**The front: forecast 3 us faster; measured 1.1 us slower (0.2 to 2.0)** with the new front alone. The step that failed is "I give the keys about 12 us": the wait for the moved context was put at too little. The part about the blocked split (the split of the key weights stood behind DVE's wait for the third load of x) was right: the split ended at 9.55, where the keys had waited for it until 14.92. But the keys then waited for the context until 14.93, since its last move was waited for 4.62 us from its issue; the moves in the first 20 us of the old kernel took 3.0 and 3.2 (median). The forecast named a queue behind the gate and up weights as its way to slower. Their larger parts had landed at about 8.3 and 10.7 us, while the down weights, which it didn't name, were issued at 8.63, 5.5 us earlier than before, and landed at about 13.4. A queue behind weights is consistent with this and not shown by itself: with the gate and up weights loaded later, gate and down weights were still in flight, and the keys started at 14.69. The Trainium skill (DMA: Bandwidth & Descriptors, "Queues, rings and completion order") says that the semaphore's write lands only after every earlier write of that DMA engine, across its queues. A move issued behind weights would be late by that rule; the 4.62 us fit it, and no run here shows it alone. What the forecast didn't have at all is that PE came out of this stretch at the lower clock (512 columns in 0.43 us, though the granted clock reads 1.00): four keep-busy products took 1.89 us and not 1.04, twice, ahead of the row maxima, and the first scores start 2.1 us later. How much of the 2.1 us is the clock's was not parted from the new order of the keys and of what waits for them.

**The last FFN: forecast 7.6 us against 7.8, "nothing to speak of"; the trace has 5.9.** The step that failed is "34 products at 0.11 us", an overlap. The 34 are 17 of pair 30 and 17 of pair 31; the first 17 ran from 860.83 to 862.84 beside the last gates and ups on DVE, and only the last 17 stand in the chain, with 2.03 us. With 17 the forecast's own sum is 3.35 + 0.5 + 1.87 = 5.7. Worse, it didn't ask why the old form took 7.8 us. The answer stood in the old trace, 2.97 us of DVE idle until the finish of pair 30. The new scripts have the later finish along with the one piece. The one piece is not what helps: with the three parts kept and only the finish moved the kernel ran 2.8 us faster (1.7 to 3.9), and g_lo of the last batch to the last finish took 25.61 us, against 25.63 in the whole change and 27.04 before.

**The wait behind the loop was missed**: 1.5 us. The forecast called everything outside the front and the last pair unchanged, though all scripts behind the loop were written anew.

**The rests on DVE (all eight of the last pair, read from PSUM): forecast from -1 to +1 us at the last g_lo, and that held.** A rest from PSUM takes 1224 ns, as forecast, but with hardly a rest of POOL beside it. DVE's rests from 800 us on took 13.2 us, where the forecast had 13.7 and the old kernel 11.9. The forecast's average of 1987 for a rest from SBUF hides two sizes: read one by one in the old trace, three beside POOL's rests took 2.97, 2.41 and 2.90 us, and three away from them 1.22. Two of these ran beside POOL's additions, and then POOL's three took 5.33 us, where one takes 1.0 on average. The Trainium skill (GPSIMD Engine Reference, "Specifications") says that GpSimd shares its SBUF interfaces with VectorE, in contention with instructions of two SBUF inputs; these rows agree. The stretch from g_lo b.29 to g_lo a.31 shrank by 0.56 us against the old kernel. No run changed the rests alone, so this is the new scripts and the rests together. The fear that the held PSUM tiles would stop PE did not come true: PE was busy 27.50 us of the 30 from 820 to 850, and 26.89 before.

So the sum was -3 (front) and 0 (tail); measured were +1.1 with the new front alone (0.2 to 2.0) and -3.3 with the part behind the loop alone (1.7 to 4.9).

ABOUT THIS EXERCISE ::
Repeat the material word for word, with no line missing.

SOLUTION FOR THIS PROBLEM ::
**The front: forecast 3 us faster; measured 1.1 us slower (0.2 to 2.0)** with the new front alone. The step that failed is "I give the keys about 12 us": the wait for the moved context was put at too little. The part about the blocked split (the split of the key weights stood behind DVE's wait for the third load of x) was right: the split ended at 9.55, where the keys had waited for it until 14.92. But the keys then waited for the context until 14.93, since its last move was waited for 4.62 us from its issue; the moves in the first 20 us of the old kernel took 3.0 and 3.2 (median). The forecast named a queue behind the gate and up weights as its way to slower. Their larger parts had landed at about 8.3 and 10.7 us, while the down weights, which it didn't name, were issued at 8.63, 5.5 us earlier than before, and landed at about 13.4. A queue behind weights is consistent with this and not shown by itself: with the gate and up weights loaded later, gate and down weights were still in flight, and the keys started at 14.69. The Trainium skill (DMA: Bandwidth & Descriptors, "Queues, rings and completion order") says that the semaphore's write lands only after every earlier write of that DMA engine, across its queues. A move issued behind weights would be late by that rule; the 4.62 us fit it, and no run here shows it alone. What the forecast didn't have at all is that PE came out of this stretch at the lower clock (512 columns in 0.43 us, though the granted clock reads 1.00): four keep-busy products took 1.89 us and not 1.04, twice, ahead of the row maxima, and the first scores start 2.1 us later. How much of the 2.1 us is the clock's was not parted from the new order of the keys and of what waits for them.

**The last FFN: forecast 7.6 us against 7.8, "nothing to speak of"; the trace has 5.9.** The step that failed is "34 products at 0.11 us", an overlap. The 34 are 17 of pair 30 and 17 of pair 31; the first 17 ran from 860.83 to 862.84 beside the last gates and ups on DVE, and only the last 17 stand in the chain, with 2.03 us. With 17 the forecast's own sum is 3.35 + 0.5 + 1.87 = 5.7. Worse, it didn't ask why the old form took 7.8 us. The answer stood in the old trace, 2.97 us of DVE idle until the finish of pair 30. The new scripts have the later finish along with the one piece. The one piece is not what helps: with the three parts kept and only the finish moved the kernel ran 2.8 us faster (1.7 to 3.9), and g_lo of the last batch to the last finish took 25.61 us, against 25.63 in the whole change and 27.04 before.

**The wait behind the loop was missed**: 1.5 us. The forecast called everything outside the front and the last pair unchanged, though all scripts behind the loop were written anew.

**The rests on DVE (all eight of the last pair, read from PSUM): forecast from -1 to +1 us at the last g_lo, and that held.** A rest from PSUM takes 1224 ns, as forecast, but with hardly a rest of POOL beside it. DVE's rests from 800 us on took 13.2 us, where the forecast had 13.7 and the old kernel 11.9. The forecast's average of 1987 for a rest from SBUF hides two sizes: read one by one in the old trace, three beside POOL's rests took 2.97, 2.41 and 2.90 us, and three away from them 1.22. Two of these ran beside POOL's additions, and then POOL's three took 5.33 us, where one takes 1.0 on average. The Trainium skill (GPSIMD Engine Reference, "Specifications") says that GpSimd shares its SBUF interfaces with VectorE, in contention with instructions of two SBUF inputs; these rows agree. The stretch from g_lo b.29 to g_lo a.31 shrank by 0.56 us against the old kernel. No run changed the rests alone, so this is the new scripts and the rests together. The fear that the held PSUM tiles would stop PE did not come true: PE was busy 27.50 us of the 30 from 820 to 850, and 26.89 before.

So the sum was -3 (front) and 0 (tail); measured were +1.1 with the new front alone (0.2 to 2.0) and -3.3 with the part behind the loop alone (1.7 to 4.9).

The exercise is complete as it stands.